A complexity phase transition at the EPR Hamiltonian
For quantum complexity theorists, this provides a complete classification of a broad class of Hamiltonian problems, with a conjectured easy-hard transition point.
The paper classifies 2-local Hamiltonian problems with positive-weight symmetric interactions into three complexity phases: QMA-complete, StoqMA-complete, and a new problem EPR*. It conjectures that EPR* is in BPP, which would mark the transition between easy and hard Hamiltonians.

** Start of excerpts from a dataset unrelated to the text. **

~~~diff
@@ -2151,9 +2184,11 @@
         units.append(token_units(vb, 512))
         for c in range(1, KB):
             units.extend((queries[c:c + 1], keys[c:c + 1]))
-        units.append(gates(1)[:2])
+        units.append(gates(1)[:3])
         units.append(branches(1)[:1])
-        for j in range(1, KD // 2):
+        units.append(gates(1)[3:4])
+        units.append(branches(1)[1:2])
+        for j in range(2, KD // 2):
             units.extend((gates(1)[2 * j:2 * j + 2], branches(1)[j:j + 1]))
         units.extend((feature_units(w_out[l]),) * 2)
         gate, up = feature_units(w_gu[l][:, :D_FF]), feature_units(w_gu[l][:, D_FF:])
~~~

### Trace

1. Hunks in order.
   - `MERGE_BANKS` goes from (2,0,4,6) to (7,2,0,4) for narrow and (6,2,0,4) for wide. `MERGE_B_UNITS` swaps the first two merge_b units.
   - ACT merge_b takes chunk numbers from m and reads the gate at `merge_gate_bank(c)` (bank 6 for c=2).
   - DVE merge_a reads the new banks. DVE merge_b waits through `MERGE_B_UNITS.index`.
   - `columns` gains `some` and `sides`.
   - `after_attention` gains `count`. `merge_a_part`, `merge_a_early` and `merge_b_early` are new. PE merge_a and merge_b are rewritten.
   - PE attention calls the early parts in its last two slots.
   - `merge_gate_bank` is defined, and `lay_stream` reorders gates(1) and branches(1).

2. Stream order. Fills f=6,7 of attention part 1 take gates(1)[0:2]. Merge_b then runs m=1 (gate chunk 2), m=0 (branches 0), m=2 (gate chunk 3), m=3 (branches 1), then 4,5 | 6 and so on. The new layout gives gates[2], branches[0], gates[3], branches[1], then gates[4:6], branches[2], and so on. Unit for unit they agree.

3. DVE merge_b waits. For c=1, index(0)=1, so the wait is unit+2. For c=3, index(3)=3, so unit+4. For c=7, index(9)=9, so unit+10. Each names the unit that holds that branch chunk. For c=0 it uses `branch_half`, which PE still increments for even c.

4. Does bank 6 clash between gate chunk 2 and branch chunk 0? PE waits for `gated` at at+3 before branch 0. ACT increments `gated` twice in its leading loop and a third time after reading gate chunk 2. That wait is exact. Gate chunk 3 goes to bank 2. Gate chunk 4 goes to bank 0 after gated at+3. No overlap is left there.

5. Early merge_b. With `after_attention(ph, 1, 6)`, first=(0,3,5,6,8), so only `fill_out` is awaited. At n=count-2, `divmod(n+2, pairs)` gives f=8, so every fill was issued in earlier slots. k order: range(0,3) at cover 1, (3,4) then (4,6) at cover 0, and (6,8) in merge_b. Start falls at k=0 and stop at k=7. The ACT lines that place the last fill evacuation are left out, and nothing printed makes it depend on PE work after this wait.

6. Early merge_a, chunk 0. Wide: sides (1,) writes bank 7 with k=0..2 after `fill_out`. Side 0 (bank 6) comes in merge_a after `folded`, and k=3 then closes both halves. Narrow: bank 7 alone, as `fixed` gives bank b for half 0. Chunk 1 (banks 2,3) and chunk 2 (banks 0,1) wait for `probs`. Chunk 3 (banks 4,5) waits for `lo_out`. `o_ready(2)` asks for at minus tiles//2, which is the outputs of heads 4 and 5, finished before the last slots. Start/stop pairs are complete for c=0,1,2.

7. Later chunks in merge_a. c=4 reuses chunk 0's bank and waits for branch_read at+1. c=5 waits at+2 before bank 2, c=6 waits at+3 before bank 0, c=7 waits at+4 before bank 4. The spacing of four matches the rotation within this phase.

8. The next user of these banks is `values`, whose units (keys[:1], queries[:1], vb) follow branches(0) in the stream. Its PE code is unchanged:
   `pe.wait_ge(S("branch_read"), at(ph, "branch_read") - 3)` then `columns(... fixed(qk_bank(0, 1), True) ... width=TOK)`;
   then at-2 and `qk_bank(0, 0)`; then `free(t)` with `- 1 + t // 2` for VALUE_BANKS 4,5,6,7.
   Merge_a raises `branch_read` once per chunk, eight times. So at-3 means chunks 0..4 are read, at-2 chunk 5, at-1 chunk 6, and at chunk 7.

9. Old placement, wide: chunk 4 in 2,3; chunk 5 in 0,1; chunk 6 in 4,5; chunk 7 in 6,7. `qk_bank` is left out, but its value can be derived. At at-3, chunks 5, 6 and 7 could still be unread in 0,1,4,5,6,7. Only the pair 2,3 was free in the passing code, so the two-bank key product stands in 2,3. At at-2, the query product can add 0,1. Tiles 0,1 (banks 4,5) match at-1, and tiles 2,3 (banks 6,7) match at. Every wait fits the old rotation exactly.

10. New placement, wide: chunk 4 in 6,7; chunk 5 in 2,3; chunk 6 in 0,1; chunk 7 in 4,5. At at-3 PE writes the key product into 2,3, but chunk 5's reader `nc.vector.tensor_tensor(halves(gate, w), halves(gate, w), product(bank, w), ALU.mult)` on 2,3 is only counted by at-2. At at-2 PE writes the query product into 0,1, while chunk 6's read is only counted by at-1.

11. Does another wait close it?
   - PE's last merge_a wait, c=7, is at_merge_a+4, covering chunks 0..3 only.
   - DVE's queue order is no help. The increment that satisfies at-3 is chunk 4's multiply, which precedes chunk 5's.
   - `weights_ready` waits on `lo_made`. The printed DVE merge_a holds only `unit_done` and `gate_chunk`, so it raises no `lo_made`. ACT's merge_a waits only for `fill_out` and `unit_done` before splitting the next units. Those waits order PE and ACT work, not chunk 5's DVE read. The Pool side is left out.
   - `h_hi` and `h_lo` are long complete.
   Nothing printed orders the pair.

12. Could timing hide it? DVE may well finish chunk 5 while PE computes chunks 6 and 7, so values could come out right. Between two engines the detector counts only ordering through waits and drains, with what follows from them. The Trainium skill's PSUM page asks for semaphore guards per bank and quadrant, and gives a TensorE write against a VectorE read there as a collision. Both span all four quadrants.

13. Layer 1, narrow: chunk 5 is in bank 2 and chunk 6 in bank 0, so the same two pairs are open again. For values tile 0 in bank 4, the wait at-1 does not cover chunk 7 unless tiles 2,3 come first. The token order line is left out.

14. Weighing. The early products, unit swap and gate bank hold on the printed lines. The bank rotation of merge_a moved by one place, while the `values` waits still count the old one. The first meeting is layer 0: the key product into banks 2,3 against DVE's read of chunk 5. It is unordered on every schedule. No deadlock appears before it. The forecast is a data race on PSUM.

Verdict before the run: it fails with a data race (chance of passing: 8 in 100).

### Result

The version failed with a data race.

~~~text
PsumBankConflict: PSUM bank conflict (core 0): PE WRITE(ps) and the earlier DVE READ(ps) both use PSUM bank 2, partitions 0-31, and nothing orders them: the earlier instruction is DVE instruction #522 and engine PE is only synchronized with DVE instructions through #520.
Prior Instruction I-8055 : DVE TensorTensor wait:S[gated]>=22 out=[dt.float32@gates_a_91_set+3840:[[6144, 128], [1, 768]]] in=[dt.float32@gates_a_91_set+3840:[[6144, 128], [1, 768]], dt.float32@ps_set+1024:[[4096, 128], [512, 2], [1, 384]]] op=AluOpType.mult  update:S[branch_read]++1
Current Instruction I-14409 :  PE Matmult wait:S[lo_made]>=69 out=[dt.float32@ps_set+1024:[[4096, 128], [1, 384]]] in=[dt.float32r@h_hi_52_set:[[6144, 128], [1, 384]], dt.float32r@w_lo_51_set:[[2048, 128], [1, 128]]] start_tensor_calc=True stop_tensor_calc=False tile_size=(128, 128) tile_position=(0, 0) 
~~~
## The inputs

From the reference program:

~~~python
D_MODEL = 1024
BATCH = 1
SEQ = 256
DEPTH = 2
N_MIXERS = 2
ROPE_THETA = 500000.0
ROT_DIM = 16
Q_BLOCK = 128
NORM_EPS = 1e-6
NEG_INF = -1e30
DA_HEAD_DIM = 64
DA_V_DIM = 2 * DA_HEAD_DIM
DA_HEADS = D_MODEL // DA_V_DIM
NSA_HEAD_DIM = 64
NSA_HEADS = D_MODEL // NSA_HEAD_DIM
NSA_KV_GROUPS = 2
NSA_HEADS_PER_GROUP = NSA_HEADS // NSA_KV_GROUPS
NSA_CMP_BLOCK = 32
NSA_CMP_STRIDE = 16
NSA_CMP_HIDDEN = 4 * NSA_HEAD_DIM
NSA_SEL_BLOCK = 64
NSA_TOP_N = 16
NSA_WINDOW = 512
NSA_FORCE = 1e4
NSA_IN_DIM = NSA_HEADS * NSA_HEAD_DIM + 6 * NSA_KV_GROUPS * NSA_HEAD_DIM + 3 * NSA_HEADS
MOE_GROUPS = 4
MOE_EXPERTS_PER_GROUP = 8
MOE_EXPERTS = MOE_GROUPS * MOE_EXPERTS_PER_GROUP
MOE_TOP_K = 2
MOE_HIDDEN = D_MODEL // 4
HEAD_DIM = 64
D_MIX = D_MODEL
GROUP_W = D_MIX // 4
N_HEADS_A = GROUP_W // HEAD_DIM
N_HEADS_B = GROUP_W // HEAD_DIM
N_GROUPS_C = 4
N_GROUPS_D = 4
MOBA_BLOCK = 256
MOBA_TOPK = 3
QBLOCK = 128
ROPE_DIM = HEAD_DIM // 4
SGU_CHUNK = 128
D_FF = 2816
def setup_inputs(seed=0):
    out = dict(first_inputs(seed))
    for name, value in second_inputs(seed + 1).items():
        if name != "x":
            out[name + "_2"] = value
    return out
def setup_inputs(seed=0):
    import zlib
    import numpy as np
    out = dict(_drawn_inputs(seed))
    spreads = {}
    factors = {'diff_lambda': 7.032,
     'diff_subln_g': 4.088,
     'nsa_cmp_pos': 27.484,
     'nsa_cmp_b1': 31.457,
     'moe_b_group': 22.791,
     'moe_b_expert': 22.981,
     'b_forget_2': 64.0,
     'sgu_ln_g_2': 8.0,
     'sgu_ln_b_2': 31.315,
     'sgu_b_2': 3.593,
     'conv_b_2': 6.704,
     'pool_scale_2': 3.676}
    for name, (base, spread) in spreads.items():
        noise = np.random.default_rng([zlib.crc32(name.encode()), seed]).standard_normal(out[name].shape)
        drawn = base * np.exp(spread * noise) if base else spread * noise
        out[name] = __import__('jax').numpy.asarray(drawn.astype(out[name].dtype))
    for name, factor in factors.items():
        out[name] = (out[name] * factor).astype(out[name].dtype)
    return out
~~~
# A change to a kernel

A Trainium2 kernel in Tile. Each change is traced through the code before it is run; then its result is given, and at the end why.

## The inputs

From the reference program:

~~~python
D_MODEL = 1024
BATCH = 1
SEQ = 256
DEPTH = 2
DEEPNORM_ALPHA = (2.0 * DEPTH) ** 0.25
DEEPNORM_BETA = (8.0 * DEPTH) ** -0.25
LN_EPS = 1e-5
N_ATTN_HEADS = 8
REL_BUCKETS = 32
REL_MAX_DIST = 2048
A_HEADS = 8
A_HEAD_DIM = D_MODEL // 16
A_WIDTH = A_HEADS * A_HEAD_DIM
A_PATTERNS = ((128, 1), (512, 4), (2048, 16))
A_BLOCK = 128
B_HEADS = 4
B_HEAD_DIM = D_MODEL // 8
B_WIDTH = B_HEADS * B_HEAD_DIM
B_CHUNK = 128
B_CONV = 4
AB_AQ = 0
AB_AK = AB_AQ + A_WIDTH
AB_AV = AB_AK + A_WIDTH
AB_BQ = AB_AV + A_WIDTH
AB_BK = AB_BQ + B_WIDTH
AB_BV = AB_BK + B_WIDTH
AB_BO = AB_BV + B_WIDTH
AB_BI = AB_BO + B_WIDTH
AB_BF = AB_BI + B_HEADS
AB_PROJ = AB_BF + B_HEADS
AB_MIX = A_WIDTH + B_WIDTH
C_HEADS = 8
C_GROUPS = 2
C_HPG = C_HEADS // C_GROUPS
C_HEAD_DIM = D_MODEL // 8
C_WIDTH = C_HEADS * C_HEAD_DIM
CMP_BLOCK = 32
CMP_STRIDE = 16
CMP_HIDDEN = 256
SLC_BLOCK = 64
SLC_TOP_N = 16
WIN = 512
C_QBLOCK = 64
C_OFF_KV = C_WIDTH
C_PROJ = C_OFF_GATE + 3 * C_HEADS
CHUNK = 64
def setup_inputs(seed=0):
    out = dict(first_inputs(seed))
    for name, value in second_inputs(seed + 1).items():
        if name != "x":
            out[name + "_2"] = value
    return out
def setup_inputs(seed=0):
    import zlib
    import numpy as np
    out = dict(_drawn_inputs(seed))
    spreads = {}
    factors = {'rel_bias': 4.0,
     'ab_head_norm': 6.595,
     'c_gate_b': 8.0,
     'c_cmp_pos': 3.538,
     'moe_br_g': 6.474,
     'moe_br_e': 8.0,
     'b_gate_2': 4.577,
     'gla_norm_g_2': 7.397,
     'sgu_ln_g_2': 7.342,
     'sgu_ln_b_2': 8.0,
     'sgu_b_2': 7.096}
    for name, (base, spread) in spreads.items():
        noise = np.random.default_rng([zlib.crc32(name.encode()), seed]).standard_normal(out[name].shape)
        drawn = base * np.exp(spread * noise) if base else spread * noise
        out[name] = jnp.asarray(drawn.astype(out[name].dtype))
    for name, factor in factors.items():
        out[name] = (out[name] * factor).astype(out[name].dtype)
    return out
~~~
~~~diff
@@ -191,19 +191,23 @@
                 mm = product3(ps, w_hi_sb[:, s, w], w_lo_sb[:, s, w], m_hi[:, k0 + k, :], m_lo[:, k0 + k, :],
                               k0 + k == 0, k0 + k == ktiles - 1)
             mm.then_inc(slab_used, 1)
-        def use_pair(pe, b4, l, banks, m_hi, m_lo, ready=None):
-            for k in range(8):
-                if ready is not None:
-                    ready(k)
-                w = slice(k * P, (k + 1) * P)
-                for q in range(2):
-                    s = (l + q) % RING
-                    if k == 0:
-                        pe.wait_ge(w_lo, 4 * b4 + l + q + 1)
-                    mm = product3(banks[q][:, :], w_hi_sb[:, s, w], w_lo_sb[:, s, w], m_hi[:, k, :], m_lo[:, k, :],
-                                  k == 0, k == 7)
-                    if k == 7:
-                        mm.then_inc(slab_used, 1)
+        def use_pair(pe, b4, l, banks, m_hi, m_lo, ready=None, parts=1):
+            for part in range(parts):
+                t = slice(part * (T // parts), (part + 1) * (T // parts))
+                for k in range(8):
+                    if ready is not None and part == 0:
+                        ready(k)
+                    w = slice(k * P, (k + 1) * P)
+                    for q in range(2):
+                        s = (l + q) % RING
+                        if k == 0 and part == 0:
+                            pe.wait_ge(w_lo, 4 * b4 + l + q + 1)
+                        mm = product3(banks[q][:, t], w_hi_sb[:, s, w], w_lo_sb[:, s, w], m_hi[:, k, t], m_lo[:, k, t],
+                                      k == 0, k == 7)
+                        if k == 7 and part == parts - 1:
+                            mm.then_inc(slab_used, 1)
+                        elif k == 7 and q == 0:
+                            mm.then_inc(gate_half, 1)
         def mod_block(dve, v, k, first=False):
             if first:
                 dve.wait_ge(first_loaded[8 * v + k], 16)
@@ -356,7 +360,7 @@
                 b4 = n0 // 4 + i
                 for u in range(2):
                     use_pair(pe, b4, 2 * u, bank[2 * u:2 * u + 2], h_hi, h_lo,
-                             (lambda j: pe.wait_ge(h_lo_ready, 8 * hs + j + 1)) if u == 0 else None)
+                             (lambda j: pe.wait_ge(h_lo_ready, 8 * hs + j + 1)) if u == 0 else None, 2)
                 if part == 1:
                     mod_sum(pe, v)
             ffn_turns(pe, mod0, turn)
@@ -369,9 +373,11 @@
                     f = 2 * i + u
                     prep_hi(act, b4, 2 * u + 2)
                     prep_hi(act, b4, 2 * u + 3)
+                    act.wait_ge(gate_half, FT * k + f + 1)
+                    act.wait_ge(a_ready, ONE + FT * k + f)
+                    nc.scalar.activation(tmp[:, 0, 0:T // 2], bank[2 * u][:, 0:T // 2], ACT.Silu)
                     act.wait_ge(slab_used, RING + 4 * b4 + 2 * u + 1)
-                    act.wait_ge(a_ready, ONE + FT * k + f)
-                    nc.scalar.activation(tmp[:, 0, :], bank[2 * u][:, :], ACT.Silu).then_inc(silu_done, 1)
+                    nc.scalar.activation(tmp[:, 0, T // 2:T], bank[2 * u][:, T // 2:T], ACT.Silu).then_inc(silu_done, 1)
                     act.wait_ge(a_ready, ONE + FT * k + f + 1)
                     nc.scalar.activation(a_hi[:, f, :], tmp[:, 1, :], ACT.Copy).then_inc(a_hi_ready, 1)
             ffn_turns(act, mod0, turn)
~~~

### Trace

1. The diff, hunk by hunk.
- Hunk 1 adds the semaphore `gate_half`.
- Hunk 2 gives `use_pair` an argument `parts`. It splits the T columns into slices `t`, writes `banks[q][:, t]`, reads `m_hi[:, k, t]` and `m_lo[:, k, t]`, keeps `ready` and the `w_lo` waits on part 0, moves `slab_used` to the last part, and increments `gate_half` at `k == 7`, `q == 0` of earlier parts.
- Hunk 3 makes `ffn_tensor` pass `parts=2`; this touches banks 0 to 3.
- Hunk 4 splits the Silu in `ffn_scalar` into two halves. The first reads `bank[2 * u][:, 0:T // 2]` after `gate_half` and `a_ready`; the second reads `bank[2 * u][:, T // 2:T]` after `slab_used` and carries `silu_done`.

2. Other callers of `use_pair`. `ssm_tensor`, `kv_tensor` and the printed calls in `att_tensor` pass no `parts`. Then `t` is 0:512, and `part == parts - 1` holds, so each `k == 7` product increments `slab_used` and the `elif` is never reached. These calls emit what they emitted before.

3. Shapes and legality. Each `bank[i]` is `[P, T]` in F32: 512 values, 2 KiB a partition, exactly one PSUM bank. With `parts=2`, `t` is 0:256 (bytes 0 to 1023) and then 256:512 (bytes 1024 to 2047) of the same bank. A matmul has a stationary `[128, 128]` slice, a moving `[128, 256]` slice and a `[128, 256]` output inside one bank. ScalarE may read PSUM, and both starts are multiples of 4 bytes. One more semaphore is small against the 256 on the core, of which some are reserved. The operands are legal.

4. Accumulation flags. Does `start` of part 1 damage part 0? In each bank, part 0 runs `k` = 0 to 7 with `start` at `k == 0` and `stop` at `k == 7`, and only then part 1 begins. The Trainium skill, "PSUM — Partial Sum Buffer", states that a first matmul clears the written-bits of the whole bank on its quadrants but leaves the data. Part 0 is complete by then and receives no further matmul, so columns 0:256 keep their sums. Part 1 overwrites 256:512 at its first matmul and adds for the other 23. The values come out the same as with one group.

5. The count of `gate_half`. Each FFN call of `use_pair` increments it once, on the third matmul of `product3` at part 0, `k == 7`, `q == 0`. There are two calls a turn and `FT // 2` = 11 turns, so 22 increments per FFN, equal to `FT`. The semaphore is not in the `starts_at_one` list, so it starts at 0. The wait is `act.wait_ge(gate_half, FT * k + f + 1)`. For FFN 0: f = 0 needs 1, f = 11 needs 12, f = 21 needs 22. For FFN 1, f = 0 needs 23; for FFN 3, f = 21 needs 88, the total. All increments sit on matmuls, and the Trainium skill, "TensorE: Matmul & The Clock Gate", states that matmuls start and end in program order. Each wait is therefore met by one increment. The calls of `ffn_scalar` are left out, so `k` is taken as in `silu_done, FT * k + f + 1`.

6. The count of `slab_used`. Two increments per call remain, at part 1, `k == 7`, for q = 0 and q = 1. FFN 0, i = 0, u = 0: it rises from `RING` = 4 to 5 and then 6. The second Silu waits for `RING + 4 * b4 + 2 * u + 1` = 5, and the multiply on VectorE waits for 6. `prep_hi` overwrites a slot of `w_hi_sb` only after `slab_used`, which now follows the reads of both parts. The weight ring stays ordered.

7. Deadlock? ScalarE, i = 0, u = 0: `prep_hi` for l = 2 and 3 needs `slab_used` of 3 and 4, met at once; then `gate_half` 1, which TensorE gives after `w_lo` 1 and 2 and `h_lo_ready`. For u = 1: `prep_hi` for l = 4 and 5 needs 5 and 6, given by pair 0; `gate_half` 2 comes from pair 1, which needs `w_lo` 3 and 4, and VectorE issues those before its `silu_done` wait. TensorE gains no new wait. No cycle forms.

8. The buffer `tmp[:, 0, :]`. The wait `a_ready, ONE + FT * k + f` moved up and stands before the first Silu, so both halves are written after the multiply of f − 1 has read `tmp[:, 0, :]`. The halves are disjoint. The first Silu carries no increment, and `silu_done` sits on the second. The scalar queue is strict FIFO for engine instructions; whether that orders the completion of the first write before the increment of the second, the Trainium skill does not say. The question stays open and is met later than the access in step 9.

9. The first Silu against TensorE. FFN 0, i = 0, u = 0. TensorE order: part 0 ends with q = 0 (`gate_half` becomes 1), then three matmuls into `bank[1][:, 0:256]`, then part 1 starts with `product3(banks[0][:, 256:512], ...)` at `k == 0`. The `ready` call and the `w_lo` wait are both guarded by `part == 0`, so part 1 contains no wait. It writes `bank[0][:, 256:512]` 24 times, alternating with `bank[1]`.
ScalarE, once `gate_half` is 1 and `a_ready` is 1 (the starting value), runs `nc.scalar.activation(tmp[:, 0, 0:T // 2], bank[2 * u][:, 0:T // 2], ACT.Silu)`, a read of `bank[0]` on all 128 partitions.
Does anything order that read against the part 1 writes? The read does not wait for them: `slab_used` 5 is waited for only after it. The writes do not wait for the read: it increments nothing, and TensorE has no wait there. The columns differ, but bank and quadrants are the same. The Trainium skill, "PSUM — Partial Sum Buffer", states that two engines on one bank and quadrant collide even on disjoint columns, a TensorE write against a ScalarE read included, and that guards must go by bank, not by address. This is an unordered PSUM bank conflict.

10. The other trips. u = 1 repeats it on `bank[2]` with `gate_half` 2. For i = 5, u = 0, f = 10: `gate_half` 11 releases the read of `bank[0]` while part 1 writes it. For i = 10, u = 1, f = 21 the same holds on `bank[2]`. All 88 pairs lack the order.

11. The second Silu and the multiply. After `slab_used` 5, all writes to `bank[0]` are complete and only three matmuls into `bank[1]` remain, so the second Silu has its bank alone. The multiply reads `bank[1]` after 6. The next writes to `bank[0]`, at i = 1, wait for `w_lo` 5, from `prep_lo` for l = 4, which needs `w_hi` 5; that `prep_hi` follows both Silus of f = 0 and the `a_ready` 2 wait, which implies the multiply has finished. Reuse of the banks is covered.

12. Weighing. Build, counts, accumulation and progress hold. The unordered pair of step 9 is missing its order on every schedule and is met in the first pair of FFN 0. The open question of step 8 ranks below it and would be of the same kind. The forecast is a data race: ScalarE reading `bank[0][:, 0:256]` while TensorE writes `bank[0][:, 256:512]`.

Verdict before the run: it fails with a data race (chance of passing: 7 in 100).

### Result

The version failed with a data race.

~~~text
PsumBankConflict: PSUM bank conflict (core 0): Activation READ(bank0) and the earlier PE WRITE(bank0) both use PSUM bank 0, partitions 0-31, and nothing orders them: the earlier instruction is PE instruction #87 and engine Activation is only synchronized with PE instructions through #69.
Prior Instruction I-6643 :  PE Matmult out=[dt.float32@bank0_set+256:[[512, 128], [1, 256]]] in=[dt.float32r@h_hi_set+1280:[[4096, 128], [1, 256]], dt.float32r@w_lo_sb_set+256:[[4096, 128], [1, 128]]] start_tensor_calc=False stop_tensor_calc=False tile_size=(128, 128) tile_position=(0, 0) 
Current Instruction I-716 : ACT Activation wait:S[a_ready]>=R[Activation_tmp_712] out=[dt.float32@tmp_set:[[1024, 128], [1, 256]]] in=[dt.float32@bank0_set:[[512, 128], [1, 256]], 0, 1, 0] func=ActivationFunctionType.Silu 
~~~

We study the computational complexity of 2-local Hamiltonian problems generated by a positive-weight symmetric interaction term, encompassing many canonical problems in statistical mechanics and optimization. We show these problems belong to one of three complexity phases: QMA-complete, StoqMA-complete, and reducible to a new problem we call EPR*. The phases are physically interpretable, corresponding to the energy level ordering of the local term. The EPR* problem is a simple generalization of the EPR problem of King. Inspired by empirically efficient algorithms for EPR, we conjecture that EPR* is in BPP. If true, this would complete the complexity classification of these problems, and imply EPR* is the transition point between easy and hard local Hamiltonians. Our proofs rely on perturbative gadgets. One simple gadget, when recursed, induces a renormalization-group-like flow on the space of local interaction terms. This gives the correct complexity picture, but does not run in polynomial time. To overcome this, we design a gadget based on a large spin chain, which we analyze via the Jordan-Wigner transformation.